Since it is established that increase in price of steel
was to the extent of Rs. 24.08, as such this
increase should be added in the rate fixed by the
defendants for supply of MS black pipe. Thus,
after adding Rs. 24.08 in the lowest rate of supply
of pipe, which was fixed at Rs. 174.95 the total
amount will come to Rs. 199.08 and this will be
the actual escalated rate which the plaintiff will be
entitled to receive towards price of per metre M.S.

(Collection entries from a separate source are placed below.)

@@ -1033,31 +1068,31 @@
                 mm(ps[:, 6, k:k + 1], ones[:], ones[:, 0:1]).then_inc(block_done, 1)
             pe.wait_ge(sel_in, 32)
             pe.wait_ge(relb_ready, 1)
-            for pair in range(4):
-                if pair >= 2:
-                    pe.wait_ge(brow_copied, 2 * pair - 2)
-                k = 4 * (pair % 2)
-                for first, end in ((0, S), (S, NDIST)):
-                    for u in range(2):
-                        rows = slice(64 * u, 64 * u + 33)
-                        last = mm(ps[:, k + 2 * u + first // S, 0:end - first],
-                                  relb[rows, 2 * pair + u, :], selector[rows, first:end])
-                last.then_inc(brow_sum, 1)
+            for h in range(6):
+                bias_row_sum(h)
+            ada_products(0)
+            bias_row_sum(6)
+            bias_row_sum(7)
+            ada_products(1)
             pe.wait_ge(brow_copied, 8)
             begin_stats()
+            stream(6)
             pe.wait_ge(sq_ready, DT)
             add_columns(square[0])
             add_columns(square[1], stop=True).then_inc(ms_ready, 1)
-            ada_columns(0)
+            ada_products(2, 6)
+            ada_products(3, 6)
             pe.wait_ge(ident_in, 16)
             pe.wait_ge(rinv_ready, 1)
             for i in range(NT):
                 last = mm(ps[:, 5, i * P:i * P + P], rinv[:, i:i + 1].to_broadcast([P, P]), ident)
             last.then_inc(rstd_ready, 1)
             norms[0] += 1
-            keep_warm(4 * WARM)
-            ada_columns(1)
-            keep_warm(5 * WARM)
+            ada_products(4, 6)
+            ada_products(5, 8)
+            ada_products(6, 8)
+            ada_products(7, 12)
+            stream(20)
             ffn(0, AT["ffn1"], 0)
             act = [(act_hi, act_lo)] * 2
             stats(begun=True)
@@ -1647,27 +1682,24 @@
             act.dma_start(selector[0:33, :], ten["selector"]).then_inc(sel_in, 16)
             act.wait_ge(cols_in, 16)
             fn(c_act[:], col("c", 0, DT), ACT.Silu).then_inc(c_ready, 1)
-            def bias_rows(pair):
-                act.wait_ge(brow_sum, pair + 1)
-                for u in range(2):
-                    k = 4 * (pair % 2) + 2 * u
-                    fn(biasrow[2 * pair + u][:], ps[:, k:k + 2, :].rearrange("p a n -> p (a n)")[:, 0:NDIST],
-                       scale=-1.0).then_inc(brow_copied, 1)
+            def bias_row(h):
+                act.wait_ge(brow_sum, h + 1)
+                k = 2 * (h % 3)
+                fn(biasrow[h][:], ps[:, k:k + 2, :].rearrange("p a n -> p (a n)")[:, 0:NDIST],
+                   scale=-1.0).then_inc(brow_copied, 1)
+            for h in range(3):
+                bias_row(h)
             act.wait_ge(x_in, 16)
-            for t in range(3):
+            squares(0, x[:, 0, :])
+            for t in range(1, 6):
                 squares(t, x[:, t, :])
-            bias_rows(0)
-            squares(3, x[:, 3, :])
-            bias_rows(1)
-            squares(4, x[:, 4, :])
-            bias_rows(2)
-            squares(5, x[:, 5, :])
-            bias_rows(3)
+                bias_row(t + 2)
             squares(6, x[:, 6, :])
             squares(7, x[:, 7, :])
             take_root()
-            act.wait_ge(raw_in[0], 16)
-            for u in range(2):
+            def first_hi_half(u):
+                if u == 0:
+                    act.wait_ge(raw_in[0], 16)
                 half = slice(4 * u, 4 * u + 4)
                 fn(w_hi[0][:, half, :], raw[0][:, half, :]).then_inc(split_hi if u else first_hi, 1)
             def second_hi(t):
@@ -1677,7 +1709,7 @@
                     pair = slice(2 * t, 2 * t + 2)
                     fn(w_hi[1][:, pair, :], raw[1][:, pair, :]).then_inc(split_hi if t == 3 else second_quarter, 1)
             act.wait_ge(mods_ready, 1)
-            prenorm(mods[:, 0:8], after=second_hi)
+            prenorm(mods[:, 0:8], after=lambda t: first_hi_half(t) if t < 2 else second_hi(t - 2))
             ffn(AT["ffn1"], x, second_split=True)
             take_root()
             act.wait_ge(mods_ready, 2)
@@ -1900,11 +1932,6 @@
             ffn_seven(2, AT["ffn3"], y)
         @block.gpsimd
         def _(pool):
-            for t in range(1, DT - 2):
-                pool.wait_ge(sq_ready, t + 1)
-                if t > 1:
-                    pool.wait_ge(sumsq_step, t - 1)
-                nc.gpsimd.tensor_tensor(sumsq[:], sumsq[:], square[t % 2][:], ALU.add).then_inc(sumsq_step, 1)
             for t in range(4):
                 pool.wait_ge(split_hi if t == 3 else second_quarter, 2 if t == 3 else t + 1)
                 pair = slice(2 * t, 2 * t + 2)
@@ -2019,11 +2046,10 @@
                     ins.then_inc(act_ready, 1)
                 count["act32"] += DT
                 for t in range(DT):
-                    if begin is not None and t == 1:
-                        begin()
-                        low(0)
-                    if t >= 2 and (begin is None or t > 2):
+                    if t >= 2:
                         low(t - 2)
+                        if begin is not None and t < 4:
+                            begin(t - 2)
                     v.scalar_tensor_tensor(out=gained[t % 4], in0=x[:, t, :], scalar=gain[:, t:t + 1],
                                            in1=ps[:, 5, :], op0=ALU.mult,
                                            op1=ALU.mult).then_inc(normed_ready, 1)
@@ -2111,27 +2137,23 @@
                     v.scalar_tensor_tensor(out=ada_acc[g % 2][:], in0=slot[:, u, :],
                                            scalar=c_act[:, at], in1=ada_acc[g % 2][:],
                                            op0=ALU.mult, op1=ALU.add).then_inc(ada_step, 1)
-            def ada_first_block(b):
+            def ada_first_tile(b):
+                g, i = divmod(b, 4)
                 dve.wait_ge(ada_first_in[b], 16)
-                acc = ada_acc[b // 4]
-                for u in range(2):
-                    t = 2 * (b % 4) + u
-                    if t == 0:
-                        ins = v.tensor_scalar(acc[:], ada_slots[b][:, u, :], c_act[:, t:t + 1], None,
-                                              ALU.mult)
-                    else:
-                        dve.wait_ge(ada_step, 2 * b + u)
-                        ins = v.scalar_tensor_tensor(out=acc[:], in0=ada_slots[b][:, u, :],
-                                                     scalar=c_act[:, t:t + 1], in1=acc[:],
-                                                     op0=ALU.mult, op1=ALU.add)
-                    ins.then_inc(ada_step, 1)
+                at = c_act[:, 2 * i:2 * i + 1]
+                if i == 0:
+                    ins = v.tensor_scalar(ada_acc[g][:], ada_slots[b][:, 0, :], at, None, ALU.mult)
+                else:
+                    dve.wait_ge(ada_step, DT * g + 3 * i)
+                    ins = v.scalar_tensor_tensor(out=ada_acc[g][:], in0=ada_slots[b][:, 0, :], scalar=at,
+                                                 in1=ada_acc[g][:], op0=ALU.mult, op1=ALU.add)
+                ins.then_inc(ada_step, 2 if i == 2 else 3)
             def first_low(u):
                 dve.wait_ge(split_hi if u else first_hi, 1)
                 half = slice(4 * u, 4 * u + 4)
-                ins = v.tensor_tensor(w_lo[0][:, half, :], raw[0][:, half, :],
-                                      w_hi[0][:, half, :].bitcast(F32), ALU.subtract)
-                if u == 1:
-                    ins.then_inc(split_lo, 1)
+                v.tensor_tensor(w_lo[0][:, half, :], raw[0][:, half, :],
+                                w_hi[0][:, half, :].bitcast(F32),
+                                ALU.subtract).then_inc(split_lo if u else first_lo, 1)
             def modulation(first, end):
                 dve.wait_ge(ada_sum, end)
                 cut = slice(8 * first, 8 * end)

black pipe after escalation of price of steel. Thus,
on the basis of the above discussion, I find and
hold that the plaintiff is entitled to get escalated
price at Rs. 199.04 and not at Rs. 190.48 granted
by the State of Bihar.”
13. The learned Single Judge, however, allowed the appeal filed by the
State and dismissed the suit, holding:
“21. It has been argued by the learned Advocate
of the plaintiff – respondent that the period during
which the plaintiff was pursuing writ application
before the High Court should also be excluded for
computing the period of limitation. In this regard
the learned Advocate of the plaintiff has placed
reliance upon the decision reported in AIR (36)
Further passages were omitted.